What TikTok Teaches Us About the Future of Learning
Vietnam, once in the same developmental bracket as the Philippines, has outpaced us by implementing long-term teacher training programs, national broadband strategies for education, and rigorous curriculum pilots. The difference? Stability, strategy, and state capacity.
The Philippines must stop mistaking movement for progress. Each new education secretary shouldn’t bring a new curriculum — they should bring continuity, quality assurance, and accountability.
If a six-minute clip from a TikTok creator lands deeper than hours of classroom time, that speaks less to technology’s power — and more to education’s stagnation. The solution isn’t to restrict TikTok. It’s to adapt without compromising integrity, purpose, or depth.
The next phase of Philippine education won’t be born in boardrooms — it’ll be revealed in classrooms where students wield mobile phones not as distractions, but as extensions of their agency. And where educators, anchored by a stable curriculum, seize digital tools not for novelty — but for lasting impact.
If we can stabilize the foundation, everything else can — and must — follow.

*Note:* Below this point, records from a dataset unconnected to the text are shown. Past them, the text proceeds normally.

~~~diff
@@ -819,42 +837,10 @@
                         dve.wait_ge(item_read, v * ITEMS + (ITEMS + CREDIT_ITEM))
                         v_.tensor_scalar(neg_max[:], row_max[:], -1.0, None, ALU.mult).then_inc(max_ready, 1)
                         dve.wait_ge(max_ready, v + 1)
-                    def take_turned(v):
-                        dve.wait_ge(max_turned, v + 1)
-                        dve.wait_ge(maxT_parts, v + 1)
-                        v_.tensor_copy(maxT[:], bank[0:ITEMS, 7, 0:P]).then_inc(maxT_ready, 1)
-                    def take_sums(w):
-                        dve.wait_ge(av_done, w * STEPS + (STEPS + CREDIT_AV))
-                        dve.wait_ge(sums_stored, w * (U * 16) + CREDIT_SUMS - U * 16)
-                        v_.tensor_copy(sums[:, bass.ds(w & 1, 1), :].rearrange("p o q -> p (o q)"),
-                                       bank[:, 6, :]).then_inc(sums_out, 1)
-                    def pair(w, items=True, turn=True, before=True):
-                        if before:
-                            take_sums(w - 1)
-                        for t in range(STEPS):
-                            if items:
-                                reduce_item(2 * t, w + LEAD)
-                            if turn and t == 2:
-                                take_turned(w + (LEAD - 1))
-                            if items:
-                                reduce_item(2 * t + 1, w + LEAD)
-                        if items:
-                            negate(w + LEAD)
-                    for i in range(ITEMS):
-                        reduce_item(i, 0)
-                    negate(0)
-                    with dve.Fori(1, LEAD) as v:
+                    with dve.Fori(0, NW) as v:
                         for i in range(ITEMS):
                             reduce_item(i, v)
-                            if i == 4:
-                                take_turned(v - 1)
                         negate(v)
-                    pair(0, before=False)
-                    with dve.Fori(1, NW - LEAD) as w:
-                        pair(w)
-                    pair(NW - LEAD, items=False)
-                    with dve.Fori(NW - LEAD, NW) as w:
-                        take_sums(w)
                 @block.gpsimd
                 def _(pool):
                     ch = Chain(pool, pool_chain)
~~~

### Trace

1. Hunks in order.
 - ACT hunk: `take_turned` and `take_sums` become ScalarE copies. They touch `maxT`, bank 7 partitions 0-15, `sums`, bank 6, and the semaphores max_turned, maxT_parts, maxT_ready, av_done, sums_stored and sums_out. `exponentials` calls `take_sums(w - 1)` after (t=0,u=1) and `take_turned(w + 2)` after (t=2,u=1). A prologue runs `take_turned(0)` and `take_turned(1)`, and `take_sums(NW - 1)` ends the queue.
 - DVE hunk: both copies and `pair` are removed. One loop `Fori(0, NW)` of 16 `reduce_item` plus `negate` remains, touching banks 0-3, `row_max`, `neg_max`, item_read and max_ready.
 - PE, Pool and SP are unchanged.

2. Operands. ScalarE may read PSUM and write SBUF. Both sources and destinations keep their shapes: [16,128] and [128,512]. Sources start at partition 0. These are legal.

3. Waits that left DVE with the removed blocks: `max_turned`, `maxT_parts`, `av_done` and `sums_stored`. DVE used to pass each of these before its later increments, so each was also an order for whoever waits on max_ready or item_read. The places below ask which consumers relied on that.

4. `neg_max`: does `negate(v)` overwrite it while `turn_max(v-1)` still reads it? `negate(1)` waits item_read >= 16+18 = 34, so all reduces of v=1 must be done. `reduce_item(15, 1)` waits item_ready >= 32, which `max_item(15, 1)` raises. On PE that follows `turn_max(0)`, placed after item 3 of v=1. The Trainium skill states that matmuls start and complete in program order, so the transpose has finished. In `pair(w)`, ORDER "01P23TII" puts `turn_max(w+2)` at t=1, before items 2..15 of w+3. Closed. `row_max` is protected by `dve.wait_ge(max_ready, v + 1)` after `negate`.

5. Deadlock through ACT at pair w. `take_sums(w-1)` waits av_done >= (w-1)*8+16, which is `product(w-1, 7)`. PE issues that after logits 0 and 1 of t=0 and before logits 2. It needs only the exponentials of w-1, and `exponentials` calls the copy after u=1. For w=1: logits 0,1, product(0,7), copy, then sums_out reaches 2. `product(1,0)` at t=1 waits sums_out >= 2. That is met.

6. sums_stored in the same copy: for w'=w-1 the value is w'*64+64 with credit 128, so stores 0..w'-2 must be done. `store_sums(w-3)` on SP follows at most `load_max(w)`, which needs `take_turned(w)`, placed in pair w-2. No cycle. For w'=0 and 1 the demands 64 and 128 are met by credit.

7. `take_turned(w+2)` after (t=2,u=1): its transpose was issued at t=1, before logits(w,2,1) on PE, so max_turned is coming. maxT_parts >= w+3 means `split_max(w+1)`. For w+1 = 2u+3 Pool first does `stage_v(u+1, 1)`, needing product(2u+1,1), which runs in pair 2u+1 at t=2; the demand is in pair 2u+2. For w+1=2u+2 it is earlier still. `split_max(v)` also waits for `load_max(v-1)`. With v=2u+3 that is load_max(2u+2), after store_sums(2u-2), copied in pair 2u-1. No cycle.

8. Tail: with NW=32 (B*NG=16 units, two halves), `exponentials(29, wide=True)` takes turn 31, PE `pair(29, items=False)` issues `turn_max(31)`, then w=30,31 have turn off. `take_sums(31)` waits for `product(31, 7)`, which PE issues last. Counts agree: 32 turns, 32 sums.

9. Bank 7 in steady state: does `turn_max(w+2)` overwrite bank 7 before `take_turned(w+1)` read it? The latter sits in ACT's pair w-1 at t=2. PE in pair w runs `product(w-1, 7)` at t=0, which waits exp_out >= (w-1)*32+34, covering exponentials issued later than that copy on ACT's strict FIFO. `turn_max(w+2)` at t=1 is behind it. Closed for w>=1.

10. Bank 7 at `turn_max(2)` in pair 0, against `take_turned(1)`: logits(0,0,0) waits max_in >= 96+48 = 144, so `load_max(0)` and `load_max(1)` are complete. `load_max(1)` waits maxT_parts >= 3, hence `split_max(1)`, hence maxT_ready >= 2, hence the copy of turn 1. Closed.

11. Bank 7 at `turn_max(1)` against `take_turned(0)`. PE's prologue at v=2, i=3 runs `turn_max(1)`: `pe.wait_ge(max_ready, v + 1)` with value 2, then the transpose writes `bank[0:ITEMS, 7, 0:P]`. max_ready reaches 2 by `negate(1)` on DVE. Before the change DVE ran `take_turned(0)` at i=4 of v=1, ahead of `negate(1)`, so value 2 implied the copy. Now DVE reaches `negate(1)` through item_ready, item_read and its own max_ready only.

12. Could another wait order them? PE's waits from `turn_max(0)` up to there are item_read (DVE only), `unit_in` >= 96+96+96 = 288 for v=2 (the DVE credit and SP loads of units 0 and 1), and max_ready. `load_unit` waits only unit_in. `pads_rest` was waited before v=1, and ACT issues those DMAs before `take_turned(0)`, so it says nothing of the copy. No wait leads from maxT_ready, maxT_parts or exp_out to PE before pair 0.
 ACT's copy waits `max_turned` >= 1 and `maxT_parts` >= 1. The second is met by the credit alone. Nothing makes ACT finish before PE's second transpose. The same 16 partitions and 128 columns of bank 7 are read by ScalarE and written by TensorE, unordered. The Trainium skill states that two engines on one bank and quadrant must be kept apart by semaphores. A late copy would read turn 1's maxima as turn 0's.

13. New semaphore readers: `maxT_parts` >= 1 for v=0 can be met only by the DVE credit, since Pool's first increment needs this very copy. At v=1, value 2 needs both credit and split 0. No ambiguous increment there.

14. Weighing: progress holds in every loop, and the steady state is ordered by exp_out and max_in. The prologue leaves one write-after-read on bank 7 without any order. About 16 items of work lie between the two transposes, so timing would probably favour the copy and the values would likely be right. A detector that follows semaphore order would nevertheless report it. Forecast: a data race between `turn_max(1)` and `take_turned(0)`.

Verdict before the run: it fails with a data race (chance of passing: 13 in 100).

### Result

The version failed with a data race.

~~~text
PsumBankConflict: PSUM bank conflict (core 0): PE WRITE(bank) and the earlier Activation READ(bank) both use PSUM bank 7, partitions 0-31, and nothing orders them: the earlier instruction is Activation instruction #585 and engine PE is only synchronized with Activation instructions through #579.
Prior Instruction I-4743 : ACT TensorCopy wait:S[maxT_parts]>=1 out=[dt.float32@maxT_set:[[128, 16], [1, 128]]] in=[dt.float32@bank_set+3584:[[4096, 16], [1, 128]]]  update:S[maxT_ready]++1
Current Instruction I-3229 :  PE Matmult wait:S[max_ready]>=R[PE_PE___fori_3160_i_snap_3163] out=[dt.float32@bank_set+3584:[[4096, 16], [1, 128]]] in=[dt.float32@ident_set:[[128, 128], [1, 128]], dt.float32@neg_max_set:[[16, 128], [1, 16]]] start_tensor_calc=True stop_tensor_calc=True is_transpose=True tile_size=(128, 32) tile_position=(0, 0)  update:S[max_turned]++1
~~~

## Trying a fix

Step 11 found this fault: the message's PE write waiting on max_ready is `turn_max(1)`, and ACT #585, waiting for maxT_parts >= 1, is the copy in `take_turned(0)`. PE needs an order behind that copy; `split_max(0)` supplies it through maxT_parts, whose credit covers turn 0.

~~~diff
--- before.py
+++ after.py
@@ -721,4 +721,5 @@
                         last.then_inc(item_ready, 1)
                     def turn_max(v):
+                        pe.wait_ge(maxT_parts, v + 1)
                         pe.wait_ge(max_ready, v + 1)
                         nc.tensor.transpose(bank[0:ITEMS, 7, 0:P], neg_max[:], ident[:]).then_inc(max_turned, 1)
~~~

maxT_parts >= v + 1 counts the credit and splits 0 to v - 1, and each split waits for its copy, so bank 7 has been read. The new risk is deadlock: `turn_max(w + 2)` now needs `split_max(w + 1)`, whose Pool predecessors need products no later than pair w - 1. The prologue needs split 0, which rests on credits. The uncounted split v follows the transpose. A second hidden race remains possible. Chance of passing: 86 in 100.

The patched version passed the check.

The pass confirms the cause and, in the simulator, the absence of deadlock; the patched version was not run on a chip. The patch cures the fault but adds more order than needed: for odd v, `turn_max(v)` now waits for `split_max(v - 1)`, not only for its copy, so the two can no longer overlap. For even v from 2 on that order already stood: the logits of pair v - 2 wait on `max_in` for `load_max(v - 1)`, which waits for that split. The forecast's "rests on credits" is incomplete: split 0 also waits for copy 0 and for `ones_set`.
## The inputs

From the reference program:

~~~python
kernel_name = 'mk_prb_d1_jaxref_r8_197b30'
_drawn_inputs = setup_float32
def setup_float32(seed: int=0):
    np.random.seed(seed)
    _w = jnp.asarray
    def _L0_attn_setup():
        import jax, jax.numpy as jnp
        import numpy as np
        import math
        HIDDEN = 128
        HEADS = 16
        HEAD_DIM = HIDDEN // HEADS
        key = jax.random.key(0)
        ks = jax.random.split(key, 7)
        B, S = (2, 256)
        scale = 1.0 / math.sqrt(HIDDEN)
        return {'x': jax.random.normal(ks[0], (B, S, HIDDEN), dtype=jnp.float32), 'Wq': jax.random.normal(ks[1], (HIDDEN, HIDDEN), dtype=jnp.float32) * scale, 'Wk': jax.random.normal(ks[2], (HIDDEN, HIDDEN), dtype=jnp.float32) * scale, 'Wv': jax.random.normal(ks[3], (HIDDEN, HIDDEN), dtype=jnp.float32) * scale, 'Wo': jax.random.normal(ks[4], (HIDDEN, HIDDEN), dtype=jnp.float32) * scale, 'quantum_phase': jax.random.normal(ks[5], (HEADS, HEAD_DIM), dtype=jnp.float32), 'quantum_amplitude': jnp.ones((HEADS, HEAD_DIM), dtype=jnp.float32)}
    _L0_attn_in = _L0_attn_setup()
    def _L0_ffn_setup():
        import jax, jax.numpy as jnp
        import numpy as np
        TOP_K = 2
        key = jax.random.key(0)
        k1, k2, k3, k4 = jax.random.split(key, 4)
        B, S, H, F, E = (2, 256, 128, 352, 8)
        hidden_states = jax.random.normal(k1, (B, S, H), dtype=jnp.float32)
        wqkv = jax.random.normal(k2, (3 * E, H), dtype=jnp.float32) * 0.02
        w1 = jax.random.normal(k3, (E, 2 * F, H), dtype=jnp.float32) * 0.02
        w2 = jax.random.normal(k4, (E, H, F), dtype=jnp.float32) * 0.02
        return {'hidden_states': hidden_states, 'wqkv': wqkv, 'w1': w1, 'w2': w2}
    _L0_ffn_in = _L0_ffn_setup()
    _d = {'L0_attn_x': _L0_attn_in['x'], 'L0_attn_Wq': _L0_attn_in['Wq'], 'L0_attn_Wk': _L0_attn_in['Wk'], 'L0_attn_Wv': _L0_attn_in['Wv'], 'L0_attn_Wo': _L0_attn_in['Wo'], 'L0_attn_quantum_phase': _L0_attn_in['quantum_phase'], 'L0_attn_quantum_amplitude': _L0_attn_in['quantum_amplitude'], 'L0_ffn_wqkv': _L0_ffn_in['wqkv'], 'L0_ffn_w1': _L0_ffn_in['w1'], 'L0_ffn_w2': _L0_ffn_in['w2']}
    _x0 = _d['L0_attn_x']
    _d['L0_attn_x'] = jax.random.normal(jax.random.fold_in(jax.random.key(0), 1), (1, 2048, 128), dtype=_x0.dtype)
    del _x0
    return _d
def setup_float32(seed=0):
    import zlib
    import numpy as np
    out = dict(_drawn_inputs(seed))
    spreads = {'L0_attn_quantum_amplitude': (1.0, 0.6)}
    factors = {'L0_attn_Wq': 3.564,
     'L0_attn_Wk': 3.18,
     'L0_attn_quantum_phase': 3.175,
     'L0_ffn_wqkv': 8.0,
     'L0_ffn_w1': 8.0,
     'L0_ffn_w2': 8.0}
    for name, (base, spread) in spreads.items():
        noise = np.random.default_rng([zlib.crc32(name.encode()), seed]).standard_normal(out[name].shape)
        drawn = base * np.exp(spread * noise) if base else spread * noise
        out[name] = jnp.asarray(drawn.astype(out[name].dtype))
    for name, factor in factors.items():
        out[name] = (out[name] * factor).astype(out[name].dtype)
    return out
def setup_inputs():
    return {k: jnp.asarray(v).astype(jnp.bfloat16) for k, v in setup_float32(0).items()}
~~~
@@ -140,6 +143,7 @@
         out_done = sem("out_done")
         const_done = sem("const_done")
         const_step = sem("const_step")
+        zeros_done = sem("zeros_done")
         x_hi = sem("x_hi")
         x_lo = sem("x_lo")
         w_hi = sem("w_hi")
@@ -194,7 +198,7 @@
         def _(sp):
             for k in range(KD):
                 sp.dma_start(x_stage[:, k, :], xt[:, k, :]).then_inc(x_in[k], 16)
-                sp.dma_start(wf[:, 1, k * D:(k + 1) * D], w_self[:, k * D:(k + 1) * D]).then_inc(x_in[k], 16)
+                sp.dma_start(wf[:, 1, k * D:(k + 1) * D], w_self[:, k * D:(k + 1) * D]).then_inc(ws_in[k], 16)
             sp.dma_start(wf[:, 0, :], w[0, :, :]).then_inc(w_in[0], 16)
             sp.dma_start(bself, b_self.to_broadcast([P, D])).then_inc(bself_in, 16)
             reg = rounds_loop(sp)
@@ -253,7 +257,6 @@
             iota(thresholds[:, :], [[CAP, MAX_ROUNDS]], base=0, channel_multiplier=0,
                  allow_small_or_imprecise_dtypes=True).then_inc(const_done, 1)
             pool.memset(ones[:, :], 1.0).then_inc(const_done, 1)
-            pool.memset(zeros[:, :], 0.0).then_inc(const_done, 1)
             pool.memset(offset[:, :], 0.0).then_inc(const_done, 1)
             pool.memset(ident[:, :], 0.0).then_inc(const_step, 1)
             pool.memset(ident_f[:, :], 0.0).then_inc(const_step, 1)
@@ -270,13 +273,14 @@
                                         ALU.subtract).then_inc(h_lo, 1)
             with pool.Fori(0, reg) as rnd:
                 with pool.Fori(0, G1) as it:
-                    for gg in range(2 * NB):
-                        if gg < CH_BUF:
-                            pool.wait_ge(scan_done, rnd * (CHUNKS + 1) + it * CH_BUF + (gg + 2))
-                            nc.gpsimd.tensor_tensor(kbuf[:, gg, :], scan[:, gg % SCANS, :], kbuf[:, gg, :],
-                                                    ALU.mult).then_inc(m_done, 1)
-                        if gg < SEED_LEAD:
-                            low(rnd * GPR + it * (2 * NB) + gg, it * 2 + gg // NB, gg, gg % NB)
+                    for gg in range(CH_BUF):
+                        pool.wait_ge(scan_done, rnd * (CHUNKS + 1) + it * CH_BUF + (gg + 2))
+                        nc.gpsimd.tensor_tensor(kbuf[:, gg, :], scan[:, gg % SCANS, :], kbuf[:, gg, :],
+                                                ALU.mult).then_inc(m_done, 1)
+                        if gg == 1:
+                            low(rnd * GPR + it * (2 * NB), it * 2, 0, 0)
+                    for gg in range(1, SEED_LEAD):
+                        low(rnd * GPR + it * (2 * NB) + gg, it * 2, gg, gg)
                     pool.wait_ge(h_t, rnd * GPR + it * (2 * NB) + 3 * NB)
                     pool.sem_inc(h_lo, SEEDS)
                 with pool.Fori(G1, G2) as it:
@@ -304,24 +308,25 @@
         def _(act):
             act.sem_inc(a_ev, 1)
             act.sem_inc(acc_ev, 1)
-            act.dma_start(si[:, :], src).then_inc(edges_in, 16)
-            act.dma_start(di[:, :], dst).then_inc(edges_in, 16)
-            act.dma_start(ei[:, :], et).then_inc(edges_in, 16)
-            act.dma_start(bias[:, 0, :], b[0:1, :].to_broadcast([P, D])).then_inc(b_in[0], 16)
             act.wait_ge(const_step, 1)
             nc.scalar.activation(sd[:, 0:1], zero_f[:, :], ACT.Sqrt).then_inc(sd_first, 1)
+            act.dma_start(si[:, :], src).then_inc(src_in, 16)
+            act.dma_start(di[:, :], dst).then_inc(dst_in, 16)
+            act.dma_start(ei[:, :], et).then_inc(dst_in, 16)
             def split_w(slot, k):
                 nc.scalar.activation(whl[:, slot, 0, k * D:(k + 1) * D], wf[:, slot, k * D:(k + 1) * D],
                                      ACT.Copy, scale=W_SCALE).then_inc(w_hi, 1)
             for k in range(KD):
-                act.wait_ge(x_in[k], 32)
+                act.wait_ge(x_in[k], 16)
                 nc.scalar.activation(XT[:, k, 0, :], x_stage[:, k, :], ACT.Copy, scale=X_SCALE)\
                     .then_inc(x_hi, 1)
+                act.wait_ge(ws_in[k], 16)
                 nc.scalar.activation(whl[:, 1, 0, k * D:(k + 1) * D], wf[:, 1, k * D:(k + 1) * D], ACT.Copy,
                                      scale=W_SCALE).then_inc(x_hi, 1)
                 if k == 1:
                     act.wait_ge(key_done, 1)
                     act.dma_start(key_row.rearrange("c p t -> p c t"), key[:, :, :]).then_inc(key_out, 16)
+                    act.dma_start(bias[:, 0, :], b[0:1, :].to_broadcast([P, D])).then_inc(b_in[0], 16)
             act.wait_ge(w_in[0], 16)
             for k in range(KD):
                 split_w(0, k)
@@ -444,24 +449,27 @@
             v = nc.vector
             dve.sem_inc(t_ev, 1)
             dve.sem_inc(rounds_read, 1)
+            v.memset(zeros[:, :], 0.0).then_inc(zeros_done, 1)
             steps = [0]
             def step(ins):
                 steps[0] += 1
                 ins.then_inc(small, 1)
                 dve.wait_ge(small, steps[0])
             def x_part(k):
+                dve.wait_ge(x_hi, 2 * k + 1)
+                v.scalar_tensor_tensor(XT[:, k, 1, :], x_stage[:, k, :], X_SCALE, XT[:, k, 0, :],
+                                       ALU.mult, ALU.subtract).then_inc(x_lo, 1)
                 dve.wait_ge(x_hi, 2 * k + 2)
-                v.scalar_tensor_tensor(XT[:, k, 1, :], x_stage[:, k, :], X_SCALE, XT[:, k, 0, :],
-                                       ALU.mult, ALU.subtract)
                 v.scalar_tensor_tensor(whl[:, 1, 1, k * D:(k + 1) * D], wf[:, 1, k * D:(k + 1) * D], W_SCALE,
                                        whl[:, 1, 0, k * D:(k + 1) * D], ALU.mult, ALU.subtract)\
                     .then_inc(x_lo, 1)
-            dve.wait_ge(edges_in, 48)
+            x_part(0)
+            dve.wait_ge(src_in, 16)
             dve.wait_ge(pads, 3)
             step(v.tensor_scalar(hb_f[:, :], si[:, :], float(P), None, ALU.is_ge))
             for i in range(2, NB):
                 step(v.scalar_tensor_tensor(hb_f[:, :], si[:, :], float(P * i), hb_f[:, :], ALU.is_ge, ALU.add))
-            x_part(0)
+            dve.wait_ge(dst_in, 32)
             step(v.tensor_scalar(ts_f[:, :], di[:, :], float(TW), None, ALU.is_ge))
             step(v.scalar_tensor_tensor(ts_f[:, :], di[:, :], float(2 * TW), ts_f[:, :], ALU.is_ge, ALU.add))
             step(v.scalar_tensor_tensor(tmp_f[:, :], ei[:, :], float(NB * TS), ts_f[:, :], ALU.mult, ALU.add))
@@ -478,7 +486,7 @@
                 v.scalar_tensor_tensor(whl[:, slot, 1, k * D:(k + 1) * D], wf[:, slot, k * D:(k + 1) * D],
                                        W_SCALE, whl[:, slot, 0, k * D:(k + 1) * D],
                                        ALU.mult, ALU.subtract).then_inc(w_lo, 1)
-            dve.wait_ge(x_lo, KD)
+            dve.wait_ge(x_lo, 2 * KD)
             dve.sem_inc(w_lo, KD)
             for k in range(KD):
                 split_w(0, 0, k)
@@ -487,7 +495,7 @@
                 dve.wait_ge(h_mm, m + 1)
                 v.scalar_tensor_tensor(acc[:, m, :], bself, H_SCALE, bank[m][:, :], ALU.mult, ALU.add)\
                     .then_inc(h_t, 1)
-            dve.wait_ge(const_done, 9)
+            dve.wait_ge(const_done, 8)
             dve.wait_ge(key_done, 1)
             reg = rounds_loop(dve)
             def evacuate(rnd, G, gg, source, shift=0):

A Final Word: From Scrolling to Schooling
Angel, a high school student from Tondo, says TikTok helps her “catch up” on the lessons her school has failed to teach effectively. Still, even she recognizes the gap it can’t fill. “Mas okay pa rin sana kung ‘yung teacher ko ang nagtuturo ng ganun, hindi lang sa phone,” she says quietly. (“I mean, it’d be way better if my teacher were the one teaching that — not just some video on my phone.”)
The real tragedy is not that TikTok is filling the void. It’s that we’ve normalized the void.
TikTok learning isn’t the problem. It’s a symptom. The real crisis is a state that has surrendered the classroom — to underfunding, to political turnover, and now, to algorithms.
Until the Philippine education system reclaims authority over learning, not just through regulation but by winning back the trust of teachers and students alike, digital platforms will continue to be both the patch and the proof of institutional failure.
And in that vacuum, no algorithm — not even one as powerful as TikTok’s — can teach a nation to learn.